Chinese scientists next week will begin testing a virus known as M1, which they claim can kill cancer cells without harming normal ones.
A research team led by Professor Yan Guanngmei from the Zhongshan School of Medicine under the Sun Yat-Sen University in Guangdong province extracted the virus from a specific kind of mosquito in Hainan province, Xinhua reports.
“This kind of mosquito was found by other Chinese scientists in 1964. Our achievement is that we proved the virus carried by these mosquitoes can be possibly used in cancer therapies.”
Yan said the virus can curb cancer cells’ growth without causing damage to normal cells, and that animal tests so far have revealed that it is effective on cancer cells of the liver, bladder, colon and rectum.
The discovery of the M1 virus was published in the October edition of the Proceedings of the National Academy of Sciences of the United States of America.

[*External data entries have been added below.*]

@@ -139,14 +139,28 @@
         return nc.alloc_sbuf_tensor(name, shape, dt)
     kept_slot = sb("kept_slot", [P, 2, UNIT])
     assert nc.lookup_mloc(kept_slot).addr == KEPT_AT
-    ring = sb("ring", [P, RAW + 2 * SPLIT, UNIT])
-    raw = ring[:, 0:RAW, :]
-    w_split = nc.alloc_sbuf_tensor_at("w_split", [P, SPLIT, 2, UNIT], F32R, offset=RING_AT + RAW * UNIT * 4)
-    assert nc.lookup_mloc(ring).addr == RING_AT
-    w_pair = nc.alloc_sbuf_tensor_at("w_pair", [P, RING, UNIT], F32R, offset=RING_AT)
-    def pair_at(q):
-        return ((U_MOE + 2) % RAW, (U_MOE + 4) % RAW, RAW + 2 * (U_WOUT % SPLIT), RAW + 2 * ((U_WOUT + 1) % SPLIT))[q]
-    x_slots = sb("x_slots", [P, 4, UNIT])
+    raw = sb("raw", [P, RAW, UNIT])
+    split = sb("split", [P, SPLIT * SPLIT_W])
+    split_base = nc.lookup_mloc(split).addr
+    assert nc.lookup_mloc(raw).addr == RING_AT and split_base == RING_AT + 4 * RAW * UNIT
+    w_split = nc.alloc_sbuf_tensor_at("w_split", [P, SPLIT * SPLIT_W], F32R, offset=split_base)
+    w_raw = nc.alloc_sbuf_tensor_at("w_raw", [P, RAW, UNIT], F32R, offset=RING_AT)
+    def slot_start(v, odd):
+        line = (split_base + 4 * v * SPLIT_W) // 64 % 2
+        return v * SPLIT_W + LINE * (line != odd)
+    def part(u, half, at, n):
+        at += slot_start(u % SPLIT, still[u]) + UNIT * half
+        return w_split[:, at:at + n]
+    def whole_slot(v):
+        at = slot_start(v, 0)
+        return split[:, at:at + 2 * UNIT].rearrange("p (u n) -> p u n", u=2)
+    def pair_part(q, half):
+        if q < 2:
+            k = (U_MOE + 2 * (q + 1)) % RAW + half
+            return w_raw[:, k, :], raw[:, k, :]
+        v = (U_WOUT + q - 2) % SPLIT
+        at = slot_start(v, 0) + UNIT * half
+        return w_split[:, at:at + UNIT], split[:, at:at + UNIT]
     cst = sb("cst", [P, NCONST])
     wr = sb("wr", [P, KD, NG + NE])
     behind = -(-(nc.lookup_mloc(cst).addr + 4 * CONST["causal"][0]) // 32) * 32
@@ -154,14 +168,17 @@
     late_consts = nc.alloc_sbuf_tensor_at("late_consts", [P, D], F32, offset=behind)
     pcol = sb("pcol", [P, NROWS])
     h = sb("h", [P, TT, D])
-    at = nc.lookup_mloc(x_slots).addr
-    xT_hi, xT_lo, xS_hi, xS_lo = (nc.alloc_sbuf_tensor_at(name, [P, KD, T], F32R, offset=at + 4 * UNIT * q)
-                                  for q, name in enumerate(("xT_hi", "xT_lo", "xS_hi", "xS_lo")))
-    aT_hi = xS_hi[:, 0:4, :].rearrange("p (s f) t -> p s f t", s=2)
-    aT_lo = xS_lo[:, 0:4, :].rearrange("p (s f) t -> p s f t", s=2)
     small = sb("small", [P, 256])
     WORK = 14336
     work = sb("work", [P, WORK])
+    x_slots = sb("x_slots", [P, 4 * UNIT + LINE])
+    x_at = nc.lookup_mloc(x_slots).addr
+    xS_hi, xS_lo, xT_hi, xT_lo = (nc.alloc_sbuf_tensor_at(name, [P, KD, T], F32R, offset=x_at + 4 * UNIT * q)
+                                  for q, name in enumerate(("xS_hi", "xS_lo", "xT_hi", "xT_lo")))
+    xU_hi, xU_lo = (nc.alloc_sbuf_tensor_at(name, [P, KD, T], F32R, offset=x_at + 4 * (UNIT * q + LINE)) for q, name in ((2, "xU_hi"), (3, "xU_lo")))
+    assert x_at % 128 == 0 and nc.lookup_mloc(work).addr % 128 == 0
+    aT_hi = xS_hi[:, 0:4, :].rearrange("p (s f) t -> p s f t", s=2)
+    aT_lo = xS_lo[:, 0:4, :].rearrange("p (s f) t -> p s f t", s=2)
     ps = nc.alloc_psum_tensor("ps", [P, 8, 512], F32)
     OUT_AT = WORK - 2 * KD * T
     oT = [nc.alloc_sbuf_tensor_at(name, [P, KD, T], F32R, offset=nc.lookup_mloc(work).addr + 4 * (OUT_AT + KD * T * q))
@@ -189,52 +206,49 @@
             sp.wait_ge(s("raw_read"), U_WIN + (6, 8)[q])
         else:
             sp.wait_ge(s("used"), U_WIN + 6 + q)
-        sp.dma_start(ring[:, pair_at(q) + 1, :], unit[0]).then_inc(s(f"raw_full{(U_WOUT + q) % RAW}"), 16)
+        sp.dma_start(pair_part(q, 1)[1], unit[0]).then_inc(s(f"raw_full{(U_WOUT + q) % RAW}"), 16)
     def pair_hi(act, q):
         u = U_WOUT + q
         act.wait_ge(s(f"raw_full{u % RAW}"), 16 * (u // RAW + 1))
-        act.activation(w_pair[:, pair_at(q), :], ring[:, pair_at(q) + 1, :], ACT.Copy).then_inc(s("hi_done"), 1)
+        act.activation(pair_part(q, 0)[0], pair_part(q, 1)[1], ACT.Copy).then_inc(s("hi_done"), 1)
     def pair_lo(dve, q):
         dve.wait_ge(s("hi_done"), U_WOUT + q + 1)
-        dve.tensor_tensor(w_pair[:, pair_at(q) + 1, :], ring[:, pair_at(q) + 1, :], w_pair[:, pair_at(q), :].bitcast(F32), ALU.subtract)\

It may take up to three years for clinical testing to begin.
Six people are diagnosed with cancer every minute in China, according to a 2013 report in a Chinese Medical journal. There are around 3.12 new cases of cancer reported every year in China, leading to over two million deaths per year.
Cancer of the lung, stomach, rectum, liver and oesophagus are the most prevalent kinds in China, and lung cancer has proven to be the most deadly among them.